● PROBLEM REQUIREMENTS:
Take the data below and copy exactly the lines starting at the one with "Each transpose wait" and finishing at the one with "4. Can DVE counts", both included.

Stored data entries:
• • • • •

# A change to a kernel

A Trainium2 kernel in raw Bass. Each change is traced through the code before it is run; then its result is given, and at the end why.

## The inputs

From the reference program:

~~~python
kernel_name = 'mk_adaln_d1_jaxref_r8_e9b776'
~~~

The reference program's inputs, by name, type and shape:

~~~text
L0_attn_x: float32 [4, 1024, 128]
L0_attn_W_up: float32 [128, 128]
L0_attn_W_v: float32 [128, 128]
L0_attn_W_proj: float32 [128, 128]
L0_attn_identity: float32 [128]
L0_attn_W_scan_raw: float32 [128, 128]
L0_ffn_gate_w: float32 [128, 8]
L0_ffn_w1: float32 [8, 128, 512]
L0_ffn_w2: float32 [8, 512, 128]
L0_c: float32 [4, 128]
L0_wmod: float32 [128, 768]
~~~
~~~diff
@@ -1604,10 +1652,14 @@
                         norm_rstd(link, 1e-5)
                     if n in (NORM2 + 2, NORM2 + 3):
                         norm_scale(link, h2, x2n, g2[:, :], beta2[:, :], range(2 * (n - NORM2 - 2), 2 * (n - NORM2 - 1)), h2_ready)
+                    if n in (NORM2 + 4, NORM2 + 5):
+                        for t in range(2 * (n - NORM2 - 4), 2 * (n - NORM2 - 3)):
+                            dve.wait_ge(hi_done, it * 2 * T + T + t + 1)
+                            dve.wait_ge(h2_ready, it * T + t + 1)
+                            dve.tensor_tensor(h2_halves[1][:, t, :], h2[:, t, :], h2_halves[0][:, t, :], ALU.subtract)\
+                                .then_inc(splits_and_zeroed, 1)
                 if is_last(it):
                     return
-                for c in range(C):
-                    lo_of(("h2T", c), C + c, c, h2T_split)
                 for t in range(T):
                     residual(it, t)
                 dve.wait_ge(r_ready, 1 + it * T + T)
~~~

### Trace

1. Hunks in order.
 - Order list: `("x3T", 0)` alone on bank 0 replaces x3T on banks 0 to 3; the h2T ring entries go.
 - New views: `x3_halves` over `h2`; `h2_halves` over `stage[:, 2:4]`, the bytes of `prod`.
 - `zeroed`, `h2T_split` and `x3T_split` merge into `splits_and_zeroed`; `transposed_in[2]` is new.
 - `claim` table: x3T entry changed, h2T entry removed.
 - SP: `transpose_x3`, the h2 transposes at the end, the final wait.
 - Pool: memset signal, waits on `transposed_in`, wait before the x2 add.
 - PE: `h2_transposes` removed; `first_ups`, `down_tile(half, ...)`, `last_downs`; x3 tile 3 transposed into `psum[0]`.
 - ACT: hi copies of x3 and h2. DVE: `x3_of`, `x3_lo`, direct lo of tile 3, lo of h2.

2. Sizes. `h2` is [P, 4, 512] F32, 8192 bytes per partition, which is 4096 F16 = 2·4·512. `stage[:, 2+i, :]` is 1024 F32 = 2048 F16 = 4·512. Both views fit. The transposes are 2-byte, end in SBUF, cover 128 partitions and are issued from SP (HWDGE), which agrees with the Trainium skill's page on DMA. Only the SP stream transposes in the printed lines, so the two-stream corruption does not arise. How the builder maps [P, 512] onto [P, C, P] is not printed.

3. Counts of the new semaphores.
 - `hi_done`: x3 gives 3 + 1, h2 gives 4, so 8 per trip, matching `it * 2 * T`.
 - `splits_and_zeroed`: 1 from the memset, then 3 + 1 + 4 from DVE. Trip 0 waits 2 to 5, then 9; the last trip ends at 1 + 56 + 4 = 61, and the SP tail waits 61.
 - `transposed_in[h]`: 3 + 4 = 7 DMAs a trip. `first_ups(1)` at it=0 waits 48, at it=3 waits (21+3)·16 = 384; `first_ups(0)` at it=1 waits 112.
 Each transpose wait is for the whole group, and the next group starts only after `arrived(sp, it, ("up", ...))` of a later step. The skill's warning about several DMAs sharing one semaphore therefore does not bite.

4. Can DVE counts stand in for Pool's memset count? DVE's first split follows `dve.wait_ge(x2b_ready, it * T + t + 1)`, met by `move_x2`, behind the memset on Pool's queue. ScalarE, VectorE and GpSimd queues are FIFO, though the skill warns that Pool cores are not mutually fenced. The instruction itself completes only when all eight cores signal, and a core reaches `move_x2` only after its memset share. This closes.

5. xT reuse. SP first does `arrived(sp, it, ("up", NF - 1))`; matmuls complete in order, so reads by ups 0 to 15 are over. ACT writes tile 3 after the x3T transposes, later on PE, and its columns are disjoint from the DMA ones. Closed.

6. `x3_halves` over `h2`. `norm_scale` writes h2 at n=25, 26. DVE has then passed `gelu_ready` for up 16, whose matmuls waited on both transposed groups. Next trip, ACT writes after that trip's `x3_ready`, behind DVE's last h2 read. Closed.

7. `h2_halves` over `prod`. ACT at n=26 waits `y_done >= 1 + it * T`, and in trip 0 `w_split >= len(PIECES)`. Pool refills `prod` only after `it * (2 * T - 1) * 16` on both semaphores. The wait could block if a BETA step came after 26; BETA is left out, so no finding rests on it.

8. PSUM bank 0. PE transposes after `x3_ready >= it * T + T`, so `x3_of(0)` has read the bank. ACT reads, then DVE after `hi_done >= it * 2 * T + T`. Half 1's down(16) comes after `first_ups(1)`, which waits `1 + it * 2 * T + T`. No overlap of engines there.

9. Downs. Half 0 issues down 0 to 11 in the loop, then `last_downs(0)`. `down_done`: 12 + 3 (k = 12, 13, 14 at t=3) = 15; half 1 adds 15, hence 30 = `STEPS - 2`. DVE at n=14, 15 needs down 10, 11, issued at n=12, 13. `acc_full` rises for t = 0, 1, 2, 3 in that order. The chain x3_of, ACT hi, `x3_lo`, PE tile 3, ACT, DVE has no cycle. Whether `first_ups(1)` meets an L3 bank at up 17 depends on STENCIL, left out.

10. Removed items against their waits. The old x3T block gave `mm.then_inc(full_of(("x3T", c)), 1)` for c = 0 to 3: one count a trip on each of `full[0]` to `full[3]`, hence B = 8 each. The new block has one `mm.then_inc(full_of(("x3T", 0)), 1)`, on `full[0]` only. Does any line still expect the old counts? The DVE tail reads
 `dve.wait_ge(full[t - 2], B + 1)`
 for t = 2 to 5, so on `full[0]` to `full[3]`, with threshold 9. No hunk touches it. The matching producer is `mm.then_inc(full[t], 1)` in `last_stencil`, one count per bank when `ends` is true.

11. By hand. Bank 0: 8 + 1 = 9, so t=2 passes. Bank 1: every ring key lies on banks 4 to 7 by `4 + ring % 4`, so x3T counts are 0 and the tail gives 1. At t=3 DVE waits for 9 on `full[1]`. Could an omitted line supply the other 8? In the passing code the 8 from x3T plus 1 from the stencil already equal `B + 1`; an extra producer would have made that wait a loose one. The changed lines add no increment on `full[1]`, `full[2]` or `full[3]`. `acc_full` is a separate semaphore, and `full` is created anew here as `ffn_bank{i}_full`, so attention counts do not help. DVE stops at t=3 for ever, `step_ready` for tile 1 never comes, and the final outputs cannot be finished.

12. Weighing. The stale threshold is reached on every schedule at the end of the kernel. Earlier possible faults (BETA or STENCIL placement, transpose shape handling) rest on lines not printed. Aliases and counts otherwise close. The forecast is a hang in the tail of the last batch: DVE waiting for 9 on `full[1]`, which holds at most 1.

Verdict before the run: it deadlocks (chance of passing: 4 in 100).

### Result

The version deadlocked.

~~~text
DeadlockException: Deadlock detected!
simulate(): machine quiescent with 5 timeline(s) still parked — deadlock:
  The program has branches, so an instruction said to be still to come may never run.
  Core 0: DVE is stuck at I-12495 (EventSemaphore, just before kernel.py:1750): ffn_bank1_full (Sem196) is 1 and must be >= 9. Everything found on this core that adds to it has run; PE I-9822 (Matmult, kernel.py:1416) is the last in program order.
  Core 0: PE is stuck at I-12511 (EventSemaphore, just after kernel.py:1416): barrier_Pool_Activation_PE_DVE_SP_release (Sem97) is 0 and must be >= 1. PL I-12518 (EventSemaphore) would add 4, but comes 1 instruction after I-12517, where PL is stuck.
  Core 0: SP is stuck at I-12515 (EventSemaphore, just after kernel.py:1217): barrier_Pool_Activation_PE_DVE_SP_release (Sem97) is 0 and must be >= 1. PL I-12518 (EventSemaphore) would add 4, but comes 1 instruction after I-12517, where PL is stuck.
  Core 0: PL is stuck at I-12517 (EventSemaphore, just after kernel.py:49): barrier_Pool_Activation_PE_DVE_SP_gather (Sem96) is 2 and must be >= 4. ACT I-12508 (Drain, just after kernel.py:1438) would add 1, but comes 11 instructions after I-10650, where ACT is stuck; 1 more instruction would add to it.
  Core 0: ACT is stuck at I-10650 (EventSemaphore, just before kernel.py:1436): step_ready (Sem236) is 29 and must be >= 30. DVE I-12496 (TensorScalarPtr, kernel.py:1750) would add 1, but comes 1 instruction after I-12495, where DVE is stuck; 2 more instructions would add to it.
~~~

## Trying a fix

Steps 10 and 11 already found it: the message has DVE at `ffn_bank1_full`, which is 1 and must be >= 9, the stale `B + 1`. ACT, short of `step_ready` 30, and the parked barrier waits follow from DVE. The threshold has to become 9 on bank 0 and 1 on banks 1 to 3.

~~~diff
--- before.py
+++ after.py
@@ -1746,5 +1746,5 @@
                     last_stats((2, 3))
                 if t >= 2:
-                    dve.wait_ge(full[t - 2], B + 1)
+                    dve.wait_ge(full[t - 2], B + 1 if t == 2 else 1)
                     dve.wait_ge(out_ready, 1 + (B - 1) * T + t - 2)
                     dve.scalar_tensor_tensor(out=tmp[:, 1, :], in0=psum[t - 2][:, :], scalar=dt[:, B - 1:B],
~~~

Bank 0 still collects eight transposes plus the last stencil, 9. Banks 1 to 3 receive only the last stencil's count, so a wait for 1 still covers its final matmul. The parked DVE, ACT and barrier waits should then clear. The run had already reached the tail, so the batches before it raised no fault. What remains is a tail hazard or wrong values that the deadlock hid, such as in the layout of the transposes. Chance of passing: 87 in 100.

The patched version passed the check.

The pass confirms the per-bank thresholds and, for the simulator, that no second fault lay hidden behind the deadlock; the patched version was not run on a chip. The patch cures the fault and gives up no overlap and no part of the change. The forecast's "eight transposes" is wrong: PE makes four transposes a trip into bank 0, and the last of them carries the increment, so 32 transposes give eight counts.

• • • • •

● ANSWER BOX:
 Each transpose wait is for the whole group, and the next group starts only after `arrived(sp, it, ("up", ...))` of a later step. The skill's warning about several DMAs sharing one semaphore therefore does not bite.

4. Can DVE counts stand in for Pool's memset count? DVE's first split follows `dve.wait_ge(x2b_ready, it * T + t + 1)`, met by `move_x2`, behind the memset on Pool's queue. ScalarE, VectorE and GpSimd queues are FIFO, though the skill warns that Pool cores are not mutually fenced. The instruction itself completes only when all eight cores signal, and a core reaches `move_x2` only after its memset share. This closes.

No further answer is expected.